I am confused with the following code:
#include <iostream>
class foo
{
public:
foo(int _i)
{
this->i = _i;
}
void print()
{
std::cout << i << std::endl;
}
private:
int i;
};
int main()
{
foo f(5);
f.print();
}
How does this compile? The integer 'i' is declared after it is being used in the constructor/print methods, yet the code is successfully compiled. My understanding was that the C++ AST is generated as the file is parsed; since C++ compilers are supposed to have a look ahead of 1 token, we should not know 'i' is a valid member until the parser is well past 1 token. I clearly have a misunderstanding here.
How is the compiler able to compile this? Does it simply skip the function definitions, and parse those afterwards?
Parsing C++ is a much more complex task than can be summarised by "a look ahead of one token". There are many valid C++ constructs which require arbitrary lookahead (or backtracking, which is effectively the same thing).

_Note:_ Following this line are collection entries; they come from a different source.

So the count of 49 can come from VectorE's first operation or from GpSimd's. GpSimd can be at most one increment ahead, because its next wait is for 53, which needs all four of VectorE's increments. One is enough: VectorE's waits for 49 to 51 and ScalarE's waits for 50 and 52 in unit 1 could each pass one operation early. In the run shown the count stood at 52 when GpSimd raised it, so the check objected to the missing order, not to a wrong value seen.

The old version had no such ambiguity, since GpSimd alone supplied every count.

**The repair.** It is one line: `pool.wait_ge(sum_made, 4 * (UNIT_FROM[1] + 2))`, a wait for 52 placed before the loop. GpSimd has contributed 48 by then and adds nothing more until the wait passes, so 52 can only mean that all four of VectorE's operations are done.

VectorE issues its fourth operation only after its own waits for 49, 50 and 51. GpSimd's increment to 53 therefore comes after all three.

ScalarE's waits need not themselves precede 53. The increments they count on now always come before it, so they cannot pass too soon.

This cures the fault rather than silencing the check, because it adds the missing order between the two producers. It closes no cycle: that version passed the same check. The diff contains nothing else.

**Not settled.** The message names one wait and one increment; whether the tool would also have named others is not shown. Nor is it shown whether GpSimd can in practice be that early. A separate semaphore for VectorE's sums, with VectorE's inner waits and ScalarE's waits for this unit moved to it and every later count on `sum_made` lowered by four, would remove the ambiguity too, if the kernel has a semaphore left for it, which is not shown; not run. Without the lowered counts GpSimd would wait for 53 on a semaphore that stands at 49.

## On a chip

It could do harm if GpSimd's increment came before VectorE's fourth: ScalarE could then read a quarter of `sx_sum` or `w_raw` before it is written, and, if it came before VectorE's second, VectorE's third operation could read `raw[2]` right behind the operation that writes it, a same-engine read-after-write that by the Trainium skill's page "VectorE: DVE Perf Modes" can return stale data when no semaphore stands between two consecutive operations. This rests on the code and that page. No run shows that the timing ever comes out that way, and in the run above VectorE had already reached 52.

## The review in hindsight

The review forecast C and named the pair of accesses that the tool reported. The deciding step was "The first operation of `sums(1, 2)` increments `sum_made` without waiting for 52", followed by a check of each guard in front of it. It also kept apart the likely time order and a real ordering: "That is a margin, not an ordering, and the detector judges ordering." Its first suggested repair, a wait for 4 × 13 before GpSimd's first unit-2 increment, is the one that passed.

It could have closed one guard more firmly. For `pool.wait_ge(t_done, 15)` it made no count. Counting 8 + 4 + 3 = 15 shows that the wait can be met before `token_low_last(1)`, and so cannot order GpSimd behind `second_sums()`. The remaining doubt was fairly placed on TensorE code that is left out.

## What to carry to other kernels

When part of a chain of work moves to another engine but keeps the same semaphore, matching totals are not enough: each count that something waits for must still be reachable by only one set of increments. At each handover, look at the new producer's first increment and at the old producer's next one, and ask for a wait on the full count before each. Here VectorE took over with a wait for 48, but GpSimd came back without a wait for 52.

But that's not what's at play here.
The compiler can produce an AST without knowing what i resolves to. It's clear from the lexical structure that i is an identifier. All the compiler needs to know is whether it identifies an object (or a function). If the name identifies a type, that would affect the parse.
C++ allows class members to be declared in any order, except that it must always be clear whether a name is a type. Members that name a type must be declared before they are used. Names that identify a type in an outer scope must be redeclared before use if the redeclaration is not a type member.
So the compiler can assume that an undeclared identifier names an object, not a type, and that a name which is currently a type will continue to be a type. Which object or type it names can be determined later, usually at the end of the clàss declaration.
There is a similar requirement on names declared to be templates.
Name resolution in C++ is phenomenally complicated. But it's (mostly) semantic. Aside from the fact that types and objects are in the same namespace, name resolution doesn't affect the parse. (Of course, if a name is used in function call syntax, and it turns out not to be a member function, that's an error, just as a use of a function name with incorrect arguments. But it's not a syntax error.)